→ What you have to do
Repeat the material in full. Keep every line exactly as it is.

→ Extracted material
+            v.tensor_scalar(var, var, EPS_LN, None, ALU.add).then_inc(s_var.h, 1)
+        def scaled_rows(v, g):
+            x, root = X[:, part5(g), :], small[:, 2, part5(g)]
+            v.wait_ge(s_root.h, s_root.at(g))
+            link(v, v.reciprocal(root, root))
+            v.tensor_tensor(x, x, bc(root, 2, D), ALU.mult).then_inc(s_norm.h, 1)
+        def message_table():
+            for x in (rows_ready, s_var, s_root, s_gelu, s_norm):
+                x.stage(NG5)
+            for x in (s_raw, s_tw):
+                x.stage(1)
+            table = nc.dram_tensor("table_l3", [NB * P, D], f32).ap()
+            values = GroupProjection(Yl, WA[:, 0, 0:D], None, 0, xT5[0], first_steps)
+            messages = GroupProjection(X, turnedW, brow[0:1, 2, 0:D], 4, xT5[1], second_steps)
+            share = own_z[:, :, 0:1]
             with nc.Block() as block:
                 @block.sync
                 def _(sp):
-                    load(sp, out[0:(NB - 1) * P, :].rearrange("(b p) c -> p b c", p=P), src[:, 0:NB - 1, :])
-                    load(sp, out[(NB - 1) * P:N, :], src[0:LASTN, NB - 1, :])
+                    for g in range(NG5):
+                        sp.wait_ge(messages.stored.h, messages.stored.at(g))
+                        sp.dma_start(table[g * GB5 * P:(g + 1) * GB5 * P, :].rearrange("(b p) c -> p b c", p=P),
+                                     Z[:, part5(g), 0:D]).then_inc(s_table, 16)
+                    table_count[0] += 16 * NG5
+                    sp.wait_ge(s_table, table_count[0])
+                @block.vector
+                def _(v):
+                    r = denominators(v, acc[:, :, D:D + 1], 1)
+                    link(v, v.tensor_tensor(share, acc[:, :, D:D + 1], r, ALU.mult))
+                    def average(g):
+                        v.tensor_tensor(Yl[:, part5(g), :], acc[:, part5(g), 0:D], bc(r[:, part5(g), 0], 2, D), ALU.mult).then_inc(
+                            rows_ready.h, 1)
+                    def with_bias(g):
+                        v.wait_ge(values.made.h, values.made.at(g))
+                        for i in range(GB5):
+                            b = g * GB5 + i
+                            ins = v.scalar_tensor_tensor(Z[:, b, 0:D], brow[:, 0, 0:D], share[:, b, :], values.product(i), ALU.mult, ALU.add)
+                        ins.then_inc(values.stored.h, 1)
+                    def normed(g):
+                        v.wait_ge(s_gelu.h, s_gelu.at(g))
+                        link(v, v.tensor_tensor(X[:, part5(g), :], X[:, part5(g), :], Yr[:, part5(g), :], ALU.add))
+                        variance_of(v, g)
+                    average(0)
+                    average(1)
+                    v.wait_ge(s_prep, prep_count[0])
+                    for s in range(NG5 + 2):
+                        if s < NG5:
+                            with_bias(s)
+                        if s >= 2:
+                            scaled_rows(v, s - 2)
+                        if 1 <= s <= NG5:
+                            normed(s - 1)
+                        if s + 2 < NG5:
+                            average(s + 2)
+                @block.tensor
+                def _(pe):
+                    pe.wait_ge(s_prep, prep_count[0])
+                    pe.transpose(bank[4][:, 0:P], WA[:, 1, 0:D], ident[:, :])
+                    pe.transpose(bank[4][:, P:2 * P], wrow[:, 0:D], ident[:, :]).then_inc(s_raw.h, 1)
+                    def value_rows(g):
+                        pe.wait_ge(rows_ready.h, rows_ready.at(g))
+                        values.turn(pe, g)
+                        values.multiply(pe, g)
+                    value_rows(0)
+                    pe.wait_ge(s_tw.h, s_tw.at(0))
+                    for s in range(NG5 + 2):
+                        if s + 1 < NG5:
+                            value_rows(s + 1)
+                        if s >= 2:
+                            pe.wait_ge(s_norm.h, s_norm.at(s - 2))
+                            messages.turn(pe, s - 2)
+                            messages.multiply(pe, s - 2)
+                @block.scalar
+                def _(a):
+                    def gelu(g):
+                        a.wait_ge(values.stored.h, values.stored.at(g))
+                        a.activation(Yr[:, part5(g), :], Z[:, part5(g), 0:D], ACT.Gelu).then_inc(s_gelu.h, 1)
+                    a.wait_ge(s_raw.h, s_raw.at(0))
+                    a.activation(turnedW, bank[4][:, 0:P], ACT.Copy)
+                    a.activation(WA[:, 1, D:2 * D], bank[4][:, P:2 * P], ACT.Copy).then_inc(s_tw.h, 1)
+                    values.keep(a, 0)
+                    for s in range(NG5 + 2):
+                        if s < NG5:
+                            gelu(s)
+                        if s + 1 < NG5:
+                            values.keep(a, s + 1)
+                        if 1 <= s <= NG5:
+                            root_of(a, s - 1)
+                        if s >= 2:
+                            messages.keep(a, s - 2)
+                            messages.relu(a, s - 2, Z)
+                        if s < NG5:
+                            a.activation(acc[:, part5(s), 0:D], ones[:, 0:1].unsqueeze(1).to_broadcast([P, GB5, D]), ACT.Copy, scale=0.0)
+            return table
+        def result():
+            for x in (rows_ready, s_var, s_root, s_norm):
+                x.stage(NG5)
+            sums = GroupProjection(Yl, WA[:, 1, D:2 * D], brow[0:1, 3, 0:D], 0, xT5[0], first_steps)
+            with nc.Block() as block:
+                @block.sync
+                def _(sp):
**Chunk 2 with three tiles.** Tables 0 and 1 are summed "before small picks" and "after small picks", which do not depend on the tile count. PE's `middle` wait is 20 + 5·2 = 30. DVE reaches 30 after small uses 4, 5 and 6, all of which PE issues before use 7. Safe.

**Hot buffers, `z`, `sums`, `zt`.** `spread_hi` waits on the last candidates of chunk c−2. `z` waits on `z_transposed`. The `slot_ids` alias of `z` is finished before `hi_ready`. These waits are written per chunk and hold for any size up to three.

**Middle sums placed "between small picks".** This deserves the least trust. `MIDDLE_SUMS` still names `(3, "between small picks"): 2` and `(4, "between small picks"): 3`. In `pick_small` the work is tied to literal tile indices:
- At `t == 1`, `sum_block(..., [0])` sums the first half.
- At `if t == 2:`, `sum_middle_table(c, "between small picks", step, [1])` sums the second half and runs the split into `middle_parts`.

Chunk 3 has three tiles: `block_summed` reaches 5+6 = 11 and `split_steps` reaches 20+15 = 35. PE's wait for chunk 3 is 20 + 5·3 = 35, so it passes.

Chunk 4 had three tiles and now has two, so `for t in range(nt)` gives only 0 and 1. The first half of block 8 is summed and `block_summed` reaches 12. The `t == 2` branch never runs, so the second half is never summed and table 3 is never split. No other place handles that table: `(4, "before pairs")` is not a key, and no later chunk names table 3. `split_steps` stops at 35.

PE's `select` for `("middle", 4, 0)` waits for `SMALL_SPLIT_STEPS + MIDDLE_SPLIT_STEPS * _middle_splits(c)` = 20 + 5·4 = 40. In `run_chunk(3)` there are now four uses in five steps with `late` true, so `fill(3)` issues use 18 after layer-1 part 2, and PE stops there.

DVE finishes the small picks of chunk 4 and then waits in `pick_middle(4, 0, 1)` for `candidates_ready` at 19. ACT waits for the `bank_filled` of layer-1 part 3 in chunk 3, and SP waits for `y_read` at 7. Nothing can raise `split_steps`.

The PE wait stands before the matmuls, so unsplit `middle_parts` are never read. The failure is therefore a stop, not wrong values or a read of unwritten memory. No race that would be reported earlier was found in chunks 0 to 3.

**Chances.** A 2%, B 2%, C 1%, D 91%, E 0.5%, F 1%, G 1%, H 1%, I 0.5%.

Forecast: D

→ Task answer
+            v.tensor_scalar(var, var, EPS_LN, None, ALU.add).then_inc(s_var.h, 1)
+        def scaled_rows(v, g):
+            x, root = X[:, part5(g), :], small[:, 2, part5(g)]
+            v.wait_ge(s_root.h, s_root.at(g))
+            link(v, v.reciprocal(root, root))
+            v.tensor_tensor(x, x, bc(root, 2, D), ALU.mult).then_inc(s_norm.h, 1)
+        def message_table():
+            for x in (rows_ready, s_var, s_root, s_gelu, s_norm):
+                x.stage(NG5)
+            for x in (s_raw, s_tw):
+                x.stage(1)
+            table = nc.dram_tensor("table_l3", [NB * P, D], f32).ap()
+            values = GroupProjection(Yl, WA[:, 0, 0:D], None, 0, xT5[0], first_steps)
+            messages = GroupProjection(X, turnedW, brow[0:1, 2, 0:D], 4, xT5[1], second_steps)
+            share = own_z[:, :, 0:1]
             with nc.Block() as block:
                 @block.sync
                 def _(sp):
-                    load(sp, out[0:(NB - 1) * P, :].rearrange("(b p) c -> p b c", p=P), src[:, 0:NB - 1, :])
-                    load(sp, out[(NB - 1) * P:N, :], src[0:LASTN, NB - 1, :])
+                    for g in range(NG5):
+                        sp.wait_ge(messages.stored.h, messages.stored.at(g))
+                        sp.dma_start(table[g * GB5 * P:(g + 1) * GB5 * P, :].rearrange("(b p) c -> p b c", p=P),
+                                     Z[:, part5(g), 0:D]).then_inc(s_table, 16)
+                    table_count[0] += 16 * NG5
+                    sp.wait_ge(s_table, table_count[0])
+                @block.vector
+                def _(v):
+                    r = denominators(v, acc[:, :, D:D + 1], 1)
+                    link(v, v.tensor_tensor(share, acc[:, :, D:D + 1], r, ALU.mult))
+                    def average(g):
+                        v.tensor_tensor(Yl[:, part5(g), :], acc[:, part5(g), 0:D], bc(r[:, part5(g), 0], 2, D), ALU.mult).then_inc(
+                            rows_ready.h, 1)
+                    def with_bias(g):
+                        v.wait_ge(values.made.h, values.made.at(g))
+                        for i in range(GB5):
+                            b = g * GB5 + i
+                            ins = v.scalar_tensor_tensor(Z[:, b, 0:D], brow[:, 0, 0:D], share[:, b, :], values.product(i), ALU.mult, ALU.add)
+                        ins.then_inc(values.stored.h, 1)
+                    def normed(g):
+                        v.wait_ge(s_gelu.h, s_gelu.at(g))
+                        link(v, v.tensor_tensor(X[:, part5(g), :], X[:, part5(g), :], Yr[:, part5(g), :], ALU.add))
+                        variance_of(v, g)
+                    average(0)
+                    average(1)
+                    v.wait_ge(s_prep, prep_count[0])
+                    for s in range(NG5 + 2):
+                        if s < NG5:
+                            with_bias(s)
+                        if s >= 2:
+                            scaled_rows(v, s - 2)
+                        if 1 <= s <= NG5:
+                            normed(s - 1)
+                        if s + 2 < NG5:
+                            average(s + 2)
+                @block.tensor
+                def _(pe):
+                    pe.wait_ge(s_prep, prep_count[0])
+                    pe.transpose(bank[4][:, 0:P], WA[:, 1, 0:D], ident[:, :])
+                    pe.transpose(bank[4][:, P:2 * P], wrow[:, 0:D], ident[:, :]).then_inc(s_raw.h, 1)
+                    def value_rows(g):
+                        pe.wait_ge(rows_ready.h, rows_ready.at(g))
+                        values.turn(pe, g)
+                        values.multiply(pe, g)
+                    value_rows(0)
+                    pe.wait_ge(s_tw.h, s_tw.at(0))
+                    for s in range(NG5 + 2):
+                        if s + 1 < NG5:
+                            value_rows(s + 1)
+                        if s >= 2:
+                            pe.wait_ge(s_norm.h, s_norm.at(s - 2))
+                            messages.turn(pe, s - 2)
+                            messages.multiply(pe, s - 2)
+                @block.scalar
+                def _(a):
+                    def gelu(g):
+                        a.wait_ge(values.stored.h, values.stored.at(g))
+                        a.activation(Yr[:, part5(g), :], Z[:, part5(g), 0:D], ACT.Gelu).then_inc(s_gelu.h, 1)
+                    a.wait_ge(s_raw.h, s_raw.at(0))
+                    a.activation(turnedW, bank[4][:, 0:P], ACT.Copy)
+                    a.activation(WA[:, 1, D:2 * D], bank[4][:, P:2 * P], ACT.Copy).then_inc(s_tw.h, 1)
+                    values.keep(a, 0)
+                    for s in range(NG5 + 2):
+                        if s < NG5:
+                            gelu(s)
+                        if s + 1 < NG5:
+                            values.keep(a, s + 1)
+                        if 1 <= s <= NG5:
+                            root_of(a, s - 1)
+                        if s >= 2:
+                            messages.keep(a, s - 2)
+                            messages.relu(a, s - 2, Z)
+                        if s < NG5:
+                            a.activation(acc[:, part5(s), 0:D], ones[:, 0:1].unsqueeze(1).to_broadcast([P, GB5, D]), ACT.Copy, scale=0.0)
+            return table
+        def result():
+            for x in (rows_ready, s_var, s_root, s_norm):
+                x.stage(NG5)
+            sums = GroupProjection(Yl, WA[:, 1, D:2 * D], brow[0:1, 3, 0:D], 0, xT5[0], first_steps)
+            with nc.Block() as block:
+                @block.sync
+                def _(sp):
**Chunk 2 with three tiles.** Tables 0 and 1 are summed "before small picks" and "after small picks", which do not depend on the tile count. PE's `middle` wait is 20 + 5·2 = 30. DVE reaches 30 after small uses 4, 5 and 6, all of which PE issues before use 7. Safe.

**Hot buffers, `z`, `sums`, `zt`.** `spread_hi` waits on the last candidates of chunk c−2. `z` waits on `z_transposed`. The `slot_ids` alias of `z` is finished before `hi_ready`. These waits are written per chunk and hold for any size up to three.

**Middle sums placed "between small picks".** This deserves the least trust. `MIDDLE_SUMS` still names `(3, "between small picks"): 2` and `(4, "between small picks"): 3`. In `pick_small` the work is tied to literal tile indices:
- At `t == 1`, `sum_block(..., [0])` sums the first half.
- At `if t == 2:`, `sum_middle_table(c, "between small picks", step, [1])` sums the second half and runs the split into `middle_parts`.

Chunk 3 has three tiles: `block_summed` reaches 5+6 = 11 and `split_steps` reaches 20+15 = 35. PE's wait for chunk 3 is 20 + 5·3 = 35, so it passes.

Chunk 4 had three tiles and now has two, so `for t in range(nt)` gives only 0 and 1. The first half of block 8 is summed and `block_summed` reaches 12. The `t == 2` branch never runs, so the second half is never summed and table 3 is never split. No other place handles that table: `(4, "before pairs")` is not a key, and no later chunk names table 3. `split_steps` stops at 35.

PE's `select` for `("middle", 4, 0)` waits for `SMALL_SPLIT_STEPS + MIDDLE_SPLIT_STEPS * _middle_splits(c)` = 20 + 5·4 = 40. In `run_chunk(3)` there are now four uses in five steps with `late` true, so `fill(3)` issues use 18 after layer-1 part 2, and PE stops there.

DVE finishes the small picks of chunk 4 and then waits in `pick_middle(4, 0, 1)` for `candidates_ready` at 19. ACT waits for the `bank_filled` of layer-1 part 3 in chunk 3, and SP waits for `y_read` at 7. Nothing can raise `split_steps`.

The PE wait stands before the matmuls, so unsplit `middle_parts` are never read. The failure is therefore a stop, not wrong values or a read of unwritten memory. No race that would be reported earlier was found in chunks 0 to 3.

**Chances.** A 2%, B 2%, C 1%, D 91%, E 0.5%, F 1%, G 1%, H 1%, I 0.5%.

Forecast: D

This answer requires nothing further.